Single by Willie Mabon
- B-side: "Lucinda"
- Released: 1955
- Recorded: Chicago, 1955
- Genre: Rhythm and blues
- Length: 3:01
- Label: Chess
- Songwriter: Willie Dixon
- Producers: Leonard Chess; Phil Chess;

Willie Mabon singles chronology
| "Come On, Baby" (1955) | "The Seventh Son" (1955) | "Knock on Wood" (1956) |

= The Seventh Son =

1955 song written by Willie Dixon

"The Seventh Son" (also listed as "Seventh Son") is a rhythm and blues song written by Willie Dixon. The title refers to the seventh son of a seventh son of folklore, which Dixon referenced previously in his "Hoochie Coochie Man". The lyrics include:

Now everybody's talkin' about the seventh son
But in the whole round world, there is only one
I'm the one, yes, I'm the one
I'm the one they call the seventh son

In 1955, Willie Mabon was the first to record it. The jazz pianist and singer Mose Allison released it as a single in 1959 and on an album in 1964, calling it one of his "featured numbers". Johnny Rivers recorded the song as the lead track for his album Meanwhile Back at the Whisky à Go Go in 1965. Also released as a single, "The Seventh Son" was one of Rivers' most popular singles.

== Willie Mabon song ==
In his autobiography, Dixon described writing several tunes for Mabon, including "The Seventh Son". He noted that Mabon stuck to his arrangement, unlike others who recorded the song, and commented on its background:

The Seventh Son is kind of a historical idea.

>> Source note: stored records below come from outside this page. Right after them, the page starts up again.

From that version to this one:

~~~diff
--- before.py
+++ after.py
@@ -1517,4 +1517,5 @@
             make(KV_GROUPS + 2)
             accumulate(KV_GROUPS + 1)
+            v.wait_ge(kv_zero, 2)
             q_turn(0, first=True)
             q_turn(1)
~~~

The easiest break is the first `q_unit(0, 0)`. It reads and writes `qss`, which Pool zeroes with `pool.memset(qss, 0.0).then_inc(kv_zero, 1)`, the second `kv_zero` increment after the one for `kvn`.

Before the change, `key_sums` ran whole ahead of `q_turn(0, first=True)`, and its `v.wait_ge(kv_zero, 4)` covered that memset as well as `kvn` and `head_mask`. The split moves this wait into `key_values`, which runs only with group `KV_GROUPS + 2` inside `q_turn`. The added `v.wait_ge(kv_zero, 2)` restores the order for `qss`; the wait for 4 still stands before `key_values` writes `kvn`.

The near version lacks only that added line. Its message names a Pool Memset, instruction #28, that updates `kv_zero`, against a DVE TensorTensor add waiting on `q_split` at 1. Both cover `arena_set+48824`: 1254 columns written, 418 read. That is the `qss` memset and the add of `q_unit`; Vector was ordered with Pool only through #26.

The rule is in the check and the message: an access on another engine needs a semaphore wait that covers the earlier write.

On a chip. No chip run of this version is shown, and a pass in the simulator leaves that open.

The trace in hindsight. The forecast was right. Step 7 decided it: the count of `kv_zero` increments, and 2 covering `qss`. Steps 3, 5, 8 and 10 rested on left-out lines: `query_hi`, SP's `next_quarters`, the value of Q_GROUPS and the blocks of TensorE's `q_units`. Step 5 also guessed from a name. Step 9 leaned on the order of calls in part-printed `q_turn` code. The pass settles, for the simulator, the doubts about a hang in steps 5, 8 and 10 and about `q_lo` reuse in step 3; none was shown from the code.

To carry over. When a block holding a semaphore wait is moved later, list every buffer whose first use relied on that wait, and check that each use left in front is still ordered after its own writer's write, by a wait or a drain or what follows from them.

In New Orleans and Algiers, Louisiana, they have these people calling themselves born for good luck because they're the seventh sister or seventh brother or the seventh child. The world has made a pattern out of this seven as a lucky number. Most people think the seventh child has the extra wisdom and knowledge to influence other people.

Chess Records released the song as a single with "Lucinda" as the B-side, however, it did not reach the record charts.

== Johnny Rivers rendition ==

In the early 1960s, Johnny Rivers recorded several albums at the Whisky a Go Go, a popular music venue in West Hollywood, California. "The Seventh Son" was included as the opening track on Rivers' 1965 release Meanwhile Back at the Whisky à Go Go. In an AllMusic album review, Bruce Eder noted, "[On] the opening track, 'Seventh Son' – Rivers takes an approach that manages to intersect with swamp rock, white soul, and garage punk, all neatly wrapped up in three minutes so potent that it shot to the Top Ten on the Billboard Hot 100." The single version peaked at number seven on July 2, 1965, and topped RPM magazine's Top Singles chart.